A snag results from the typical hardware for Ceph storage nodes. Often these are servers with 12 slots for disks that house two SSDs and 10 normal SATA drives. The SSDs house the system itself and the OSD journals. Three nodes of this type result in a Ceph cluster. If one of the three nodes fails, Ceph is left with no option but to distribute the contents of a total of 10 OSDs across the remaining OSD. This causes a fair amount of random I/O, which even the SSD drives are not capable of handling. Because the system (and that also means the Ceph MON servers) also runs on the SSDs, timeouts occur on the latter, causing them to drop the connection to the other remaining MON. The cluster loses its quorum and declares itself to be inoperable – the storage system no longer works.

Figure 4: For each OSD, you can also specify a separate block device for the journal – normally a partition on an SSD. Some caution is required to prevent OSD failures paralyzing the MONs.
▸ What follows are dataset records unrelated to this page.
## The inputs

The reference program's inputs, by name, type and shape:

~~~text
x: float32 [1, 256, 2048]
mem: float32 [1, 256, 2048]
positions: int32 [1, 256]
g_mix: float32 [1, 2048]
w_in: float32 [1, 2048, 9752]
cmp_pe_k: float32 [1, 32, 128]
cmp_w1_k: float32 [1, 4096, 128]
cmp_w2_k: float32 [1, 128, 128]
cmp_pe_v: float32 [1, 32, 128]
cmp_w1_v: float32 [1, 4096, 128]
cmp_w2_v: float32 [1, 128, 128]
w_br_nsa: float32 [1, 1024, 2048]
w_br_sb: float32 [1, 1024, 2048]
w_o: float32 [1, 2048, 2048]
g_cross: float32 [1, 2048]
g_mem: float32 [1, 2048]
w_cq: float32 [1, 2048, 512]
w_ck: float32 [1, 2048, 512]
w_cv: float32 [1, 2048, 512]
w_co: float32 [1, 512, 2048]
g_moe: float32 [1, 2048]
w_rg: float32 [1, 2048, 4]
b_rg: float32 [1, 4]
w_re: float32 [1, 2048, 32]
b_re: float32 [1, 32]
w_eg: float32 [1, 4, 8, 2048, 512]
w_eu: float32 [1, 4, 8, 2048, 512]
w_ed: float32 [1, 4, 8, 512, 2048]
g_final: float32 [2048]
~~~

This effect can be worked around in several ways. On the one hand, it is generally a good idea to operate MON servers on machines that are not OSDs themselves. This ensures that the MONs go on working independently of the amount of I/O on the OSD servers. Another practical solution is limiting the maximum number of OSDs per host. The effect described here disappears almost entirely if you only need to distribute the content of six OSDs across the remaining cluster nodes. Ultimately, in scenarios of this kind, it makes sense to restrict the use of the SSDs to the system and allow the OSDs to store their journals themselves. It might sound odd, but in a setup like the one described here, SSDs can, in the worst case, do more harm than good. One thing is thus certain: The hardware of a Ceph setup must be planned carefully.

New in Bobtail

The developers released Ceph 0.56, code-named “Bobtail,” in January 2013, promising the user vastly improved performance. In terms of the configuration file, there are some CephX-related changes: whereas in Ceph 0.47 you needed to enable CephX with a single line in the configuration file,

auth supported = cephx

Bobtail now uses three entries:

auth cluster required = cephx
auth service required = cephx
auth client required = cephx

First benchmarks show that the new version offers superior performance in many ways compared with its predecessor. However, individual users have posted reports on various lists of more problems with RBD and Ceph 0.56. Now that both the Ceph filesystem and the RBD module are part of the Linux kernel and follow the kernel development cycle, the Ceph developers always recommend a kernel update in case of problems, especially since many Ceph and RBD patches have found their way into Linux 3.2. If you want to use Ceph in a production environment, you should thus get used to the idea of regular kernel updates, at least for the time being. In the next installment, I'll talk about Ceph maintenance.

Ceph vs. Gluster

A memorable event took place at the end of January at Linux.conf.au 2013 in Canberra, Australia. On stage, Sage Weil, as the Ceph Mastermind, and John Mark Walker, as the Gluster Community Lead, held a lively debate for almost one hour on the relative advantages and disadvantages of the two approaches. It goes without saying that the discussion was not always deadly serious. Nevertheless, both sides convincingly explained their positions. If you are interested in learning more about distributed storage, you will not want to miss the video of the Linx.conf.au event.

The Author

Martin Gerhard Loschwitz works as a Principal Consultant at hastexo on high-availability solutions. In his spare time, he maintains the Linux cluster stack for Debian GNU/Linux.